- Opening Delimiter -

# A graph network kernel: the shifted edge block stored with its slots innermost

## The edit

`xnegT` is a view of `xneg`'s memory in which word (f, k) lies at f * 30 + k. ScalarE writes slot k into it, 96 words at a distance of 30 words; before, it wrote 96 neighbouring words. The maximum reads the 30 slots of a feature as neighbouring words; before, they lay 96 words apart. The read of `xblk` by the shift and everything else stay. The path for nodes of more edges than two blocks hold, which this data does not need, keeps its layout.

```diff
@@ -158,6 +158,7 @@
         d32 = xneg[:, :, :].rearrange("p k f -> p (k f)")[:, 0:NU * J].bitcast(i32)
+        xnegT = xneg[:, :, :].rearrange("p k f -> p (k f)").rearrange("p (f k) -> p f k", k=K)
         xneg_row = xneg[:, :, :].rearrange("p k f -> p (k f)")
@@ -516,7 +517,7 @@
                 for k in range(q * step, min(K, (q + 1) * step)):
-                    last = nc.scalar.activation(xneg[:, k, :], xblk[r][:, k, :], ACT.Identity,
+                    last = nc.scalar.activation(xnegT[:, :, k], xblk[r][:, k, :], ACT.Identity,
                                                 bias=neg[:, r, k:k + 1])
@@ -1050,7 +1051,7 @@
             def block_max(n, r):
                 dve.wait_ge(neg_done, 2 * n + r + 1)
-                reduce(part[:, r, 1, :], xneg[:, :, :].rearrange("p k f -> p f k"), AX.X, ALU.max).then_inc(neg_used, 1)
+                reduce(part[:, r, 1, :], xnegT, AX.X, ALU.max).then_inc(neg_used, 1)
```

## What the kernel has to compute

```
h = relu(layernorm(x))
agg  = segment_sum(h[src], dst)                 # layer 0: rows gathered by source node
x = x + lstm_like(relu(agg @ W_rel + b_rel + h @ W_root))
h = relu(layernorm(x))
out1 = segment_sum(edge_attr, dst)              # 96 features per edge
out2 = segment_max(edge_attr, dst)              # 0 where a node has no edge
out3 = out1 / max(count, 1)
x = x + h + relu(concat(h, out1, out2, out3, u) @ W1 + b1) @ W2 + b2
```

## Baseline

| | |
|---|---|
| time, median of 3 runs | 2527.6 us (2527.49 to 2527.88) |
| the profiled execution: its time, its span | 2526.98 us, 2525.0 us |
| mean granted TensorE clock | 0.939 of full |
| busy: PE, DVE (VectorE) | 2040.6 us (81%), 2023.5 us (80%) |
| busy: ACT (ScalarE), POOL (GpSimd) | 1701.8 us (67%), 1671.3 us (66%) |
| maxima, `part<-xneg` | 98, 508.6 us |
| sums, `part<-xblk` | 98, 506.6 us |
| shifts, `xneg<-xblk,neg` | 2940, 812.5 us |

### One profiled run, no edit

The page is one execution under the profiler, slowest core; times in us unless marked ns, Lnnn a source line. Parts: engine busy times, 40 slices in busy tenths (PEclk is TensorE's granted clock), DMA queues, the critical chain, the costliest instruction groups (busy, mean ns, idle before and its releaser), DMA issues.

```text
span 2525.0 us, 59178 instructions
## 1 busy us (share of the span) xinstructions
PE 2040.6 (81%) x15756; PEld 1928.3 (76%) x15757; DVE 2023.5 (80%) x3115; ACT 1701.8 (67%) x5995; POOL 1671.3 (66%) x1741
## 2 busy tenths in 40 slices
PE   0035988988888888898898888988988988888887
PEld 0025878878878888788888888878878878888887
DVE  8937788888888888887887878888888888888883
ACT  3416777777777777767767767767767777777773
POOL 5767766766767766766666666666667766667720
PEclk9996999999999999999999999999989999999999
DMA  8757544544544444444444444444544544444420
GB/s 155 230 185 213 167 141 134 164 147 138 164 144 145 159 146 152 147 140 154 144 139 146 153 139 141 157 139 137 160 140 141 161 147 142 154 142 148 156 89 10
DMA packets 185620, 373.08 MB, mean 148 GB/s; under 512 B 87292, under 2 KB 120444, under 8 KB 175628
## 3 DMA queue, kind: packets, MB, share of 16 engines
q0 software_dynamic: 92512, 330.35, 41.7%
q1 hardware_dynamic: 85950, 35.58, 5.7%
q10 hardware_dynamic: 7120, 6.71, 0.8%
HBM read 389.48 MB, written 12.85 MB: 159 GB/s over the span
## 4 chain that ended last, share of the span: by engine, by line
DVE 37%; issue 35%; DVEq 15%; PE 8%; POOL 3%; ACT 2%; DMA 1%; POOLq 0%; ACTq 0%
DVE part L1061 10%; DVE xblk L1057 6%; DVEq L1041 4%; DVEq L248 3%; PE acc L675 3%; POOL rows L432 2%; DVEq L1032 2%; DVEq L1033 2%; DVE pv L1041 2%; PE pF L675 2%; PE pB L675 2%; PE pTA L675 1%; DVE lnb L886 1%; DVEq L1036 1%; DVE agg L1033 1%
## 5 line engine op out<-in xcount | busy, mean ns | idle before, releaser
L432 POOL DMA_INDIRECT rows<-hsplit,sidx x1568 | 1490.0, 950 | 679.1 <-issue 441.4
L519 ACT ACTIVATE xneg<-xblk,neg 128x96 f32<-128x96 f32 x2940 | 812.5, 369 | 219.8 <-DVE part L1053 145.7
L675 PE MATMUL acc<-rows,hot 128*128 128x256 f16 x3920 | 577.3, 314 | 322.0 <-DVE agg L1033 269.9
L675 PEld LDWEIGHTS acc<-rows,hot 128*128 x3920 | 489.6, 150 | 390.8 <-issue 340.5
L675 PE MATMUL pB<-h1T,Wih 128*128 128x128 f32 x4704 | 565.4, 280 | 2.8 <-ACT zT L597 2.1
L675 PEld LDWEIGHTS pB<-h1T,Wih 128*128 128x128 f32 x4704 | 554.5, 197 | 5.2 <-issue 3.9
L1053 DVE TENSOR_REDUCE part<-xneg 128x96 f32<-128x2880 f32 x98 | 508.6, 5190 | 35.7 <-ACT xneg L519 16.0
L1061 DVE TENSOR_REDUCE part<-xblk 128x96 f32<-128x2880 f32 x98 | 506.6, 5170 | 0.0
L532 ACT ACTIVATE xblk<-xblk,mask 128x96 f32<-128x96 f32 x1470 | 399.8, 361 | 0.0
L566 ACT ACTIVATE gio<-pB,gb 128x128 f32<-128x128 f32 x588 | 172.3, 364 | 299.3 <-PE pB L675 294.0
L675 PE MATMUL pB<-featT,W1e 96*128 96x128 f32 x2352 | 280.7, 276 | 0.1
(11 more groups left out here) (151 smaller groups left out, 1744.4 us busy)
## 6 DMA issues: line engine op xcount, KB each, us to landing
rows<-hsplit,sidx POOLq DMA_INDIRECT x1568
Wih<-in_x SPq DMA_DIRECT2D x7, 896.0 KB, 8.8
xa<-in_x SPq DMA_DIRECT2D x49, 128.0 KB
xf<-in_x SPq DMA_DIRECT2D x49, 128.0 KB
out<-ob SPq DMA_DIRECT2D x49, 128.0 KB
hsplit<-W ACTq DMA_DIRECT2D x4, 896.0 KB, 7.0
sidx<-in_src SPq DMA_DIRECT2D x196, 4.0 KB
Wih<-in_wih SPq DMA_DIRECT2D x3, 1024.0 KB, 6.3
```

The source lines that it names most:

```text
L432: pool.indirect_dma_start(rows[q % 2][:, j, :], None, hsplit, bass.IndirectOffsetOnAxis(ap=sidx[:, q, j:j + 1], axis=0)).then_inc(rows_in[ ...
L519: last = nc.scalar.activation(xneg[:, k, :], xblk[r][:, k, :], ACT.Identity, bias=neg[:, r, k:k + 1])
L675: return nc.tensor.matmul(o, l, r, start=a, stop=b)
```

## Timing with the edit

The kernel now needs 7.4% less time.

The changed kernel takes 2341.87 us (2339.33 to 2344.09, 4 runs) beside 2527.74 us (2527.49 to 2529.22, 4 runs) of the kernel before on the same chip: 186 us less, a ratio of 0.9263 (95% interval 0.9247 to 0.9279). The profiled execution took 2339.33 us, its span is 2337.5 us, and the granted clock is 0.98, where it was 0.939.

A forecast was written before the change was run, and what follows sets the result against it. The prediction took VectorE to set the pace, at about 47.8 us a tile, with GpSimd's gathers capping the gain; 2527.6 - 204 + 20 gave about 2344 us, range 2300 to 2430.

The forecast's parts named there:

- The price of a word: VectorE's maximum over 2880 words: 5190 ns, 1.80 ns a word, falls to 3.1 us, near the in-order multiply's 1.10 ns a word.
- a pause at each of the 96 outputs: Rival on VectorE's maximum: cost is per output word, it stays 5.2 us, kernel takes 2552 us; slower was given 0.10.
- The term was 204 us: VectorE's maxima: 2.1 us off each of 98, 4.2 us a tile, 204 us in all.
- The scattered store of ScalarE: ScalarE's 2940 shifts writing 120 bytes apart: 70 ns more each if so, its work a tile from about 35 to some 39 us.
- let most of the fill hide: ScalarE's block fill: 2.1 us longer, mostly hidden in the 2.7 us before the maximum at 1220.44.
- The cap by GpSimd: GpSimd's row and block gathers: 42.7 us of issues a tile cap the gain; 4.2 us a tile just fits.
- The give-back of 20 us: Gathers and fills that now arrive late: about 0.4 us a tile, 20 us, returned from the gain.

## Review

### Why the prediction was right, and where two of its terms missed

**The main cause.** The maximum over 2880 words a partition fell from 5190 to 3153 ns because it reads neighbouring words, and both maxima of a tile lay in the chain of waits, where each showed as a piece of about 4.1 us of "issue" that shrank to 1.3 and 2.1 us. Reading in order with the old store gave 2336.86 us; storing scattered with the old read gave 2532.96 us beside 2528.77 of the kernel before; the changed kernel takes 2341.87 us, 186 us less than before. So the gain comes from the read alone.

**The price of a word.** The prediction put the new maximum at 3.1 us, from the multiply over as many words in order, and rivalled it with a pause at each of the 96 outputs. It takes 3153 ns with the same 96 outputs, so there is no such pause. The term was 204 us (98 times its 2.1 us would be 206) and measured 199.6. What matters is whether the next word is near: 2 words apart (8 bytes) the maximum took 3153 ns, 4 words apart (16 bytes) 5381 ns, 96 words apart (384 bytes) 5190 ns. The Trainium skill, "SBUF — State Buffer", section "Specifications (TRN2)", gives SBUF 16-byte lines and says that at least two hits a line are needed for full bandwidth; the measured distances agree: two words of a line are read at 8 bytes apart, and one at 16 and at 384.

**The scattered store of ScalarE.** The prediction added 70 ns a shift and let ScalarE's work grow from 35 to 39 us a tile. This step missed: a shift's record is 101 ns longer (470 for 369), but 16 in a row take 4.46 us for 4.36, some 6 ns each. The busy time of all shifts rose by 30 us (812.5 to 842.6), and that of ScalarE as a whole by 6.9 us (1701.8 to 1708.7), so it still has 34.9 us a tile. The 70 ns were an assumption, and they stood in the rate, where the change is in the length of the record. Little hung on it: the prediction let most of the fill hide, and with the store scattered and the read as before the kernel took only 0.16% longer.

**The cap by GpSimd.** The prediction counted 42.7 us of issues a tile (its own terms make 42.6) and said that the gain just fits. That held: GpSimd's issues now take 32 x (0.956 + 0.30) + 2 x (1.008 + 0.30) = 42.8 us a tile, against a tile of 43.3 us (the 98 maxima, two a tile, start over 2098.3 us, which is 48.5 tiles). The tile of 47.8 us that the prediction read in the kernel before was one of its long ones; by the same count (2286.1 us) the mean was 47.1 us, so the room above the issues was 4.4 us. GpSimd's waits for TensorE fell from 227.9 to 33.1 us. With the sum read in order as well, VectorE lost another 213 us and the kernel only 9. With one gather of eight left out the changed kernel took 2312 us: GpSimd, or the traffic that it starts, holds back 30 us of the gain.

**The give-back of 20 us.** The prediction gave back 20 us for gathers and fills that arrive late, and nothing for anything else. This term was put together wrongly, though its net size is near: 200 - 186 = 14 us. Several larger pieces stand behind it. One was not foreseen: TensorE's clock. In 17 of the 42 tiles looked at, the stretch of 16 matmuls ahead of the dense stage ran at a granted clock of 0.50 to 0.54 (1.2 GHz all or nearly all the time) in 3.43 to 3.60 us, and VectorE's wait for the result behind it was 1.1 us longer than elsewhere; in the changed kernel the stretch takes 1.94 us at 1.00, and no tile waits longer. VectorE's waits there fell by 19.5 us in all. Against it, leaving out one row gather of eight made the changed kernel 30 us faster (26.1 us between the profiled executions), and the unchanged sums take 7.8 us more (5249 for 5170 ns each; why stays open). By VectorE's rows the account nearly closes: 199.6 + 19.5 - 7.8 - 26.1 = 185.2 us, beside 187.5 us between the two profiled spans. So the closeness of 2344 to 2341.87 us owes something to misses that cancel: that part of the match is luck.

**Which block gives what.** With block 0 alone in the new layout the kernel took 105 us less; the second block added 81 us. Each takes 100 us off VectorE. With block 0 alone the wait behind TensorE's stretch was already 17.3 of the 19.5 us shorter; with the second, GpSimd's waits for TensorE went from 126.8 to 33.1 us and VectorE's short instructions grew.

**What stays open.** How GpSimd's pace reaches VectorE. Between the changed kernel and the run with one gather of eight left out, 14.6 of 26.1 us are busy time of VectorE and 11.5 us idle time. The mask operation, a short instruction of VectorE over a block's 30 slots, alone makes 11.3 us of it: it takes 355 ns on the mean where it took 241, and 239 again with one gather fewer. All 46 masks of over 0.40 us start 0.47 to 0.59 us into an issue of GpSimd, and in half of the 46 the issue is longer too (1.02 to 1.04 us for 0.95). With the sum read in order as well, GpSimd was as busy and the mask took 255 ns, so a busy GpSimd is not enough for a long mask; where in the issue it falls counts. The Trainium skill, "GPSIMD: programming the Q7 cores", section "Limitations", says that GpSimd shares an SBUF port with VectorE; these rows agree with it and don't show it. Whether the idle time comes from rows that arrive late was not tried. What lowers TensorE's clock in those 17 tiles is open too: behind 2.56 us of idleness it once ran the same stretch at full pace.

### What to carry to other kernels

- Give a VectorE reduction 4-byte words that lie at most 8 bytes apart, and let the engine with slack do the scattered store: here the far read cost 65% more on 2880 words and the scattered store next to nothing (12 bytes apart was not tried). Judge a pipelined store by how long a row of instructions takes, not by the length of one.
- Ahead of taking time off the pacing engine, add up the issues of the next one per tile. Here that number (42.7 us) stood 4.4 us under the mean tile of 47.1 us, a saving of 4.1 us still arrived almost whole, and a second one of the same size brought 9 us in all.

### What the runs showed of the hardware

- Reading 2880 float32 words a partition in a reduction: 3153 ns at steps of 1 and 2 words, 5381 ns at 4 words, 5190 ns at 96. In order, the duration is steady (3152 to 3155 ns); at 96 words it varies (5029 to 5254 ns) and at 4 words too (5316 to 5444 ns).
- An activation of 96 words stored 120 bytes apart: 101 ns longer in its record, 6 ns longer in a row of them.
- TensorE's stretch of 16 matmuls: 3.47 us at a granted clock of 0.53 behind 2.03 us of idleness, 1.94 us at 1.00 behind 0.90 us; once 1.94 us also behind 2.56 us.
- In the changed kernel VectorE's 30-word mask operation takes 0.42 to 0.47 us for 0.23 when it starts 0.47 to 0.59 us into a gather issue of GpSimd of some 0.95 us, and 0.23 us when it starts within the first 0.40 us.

- Closing Delimiter -

In the listing above, how many lines include the string "whole"? Say only the number.

2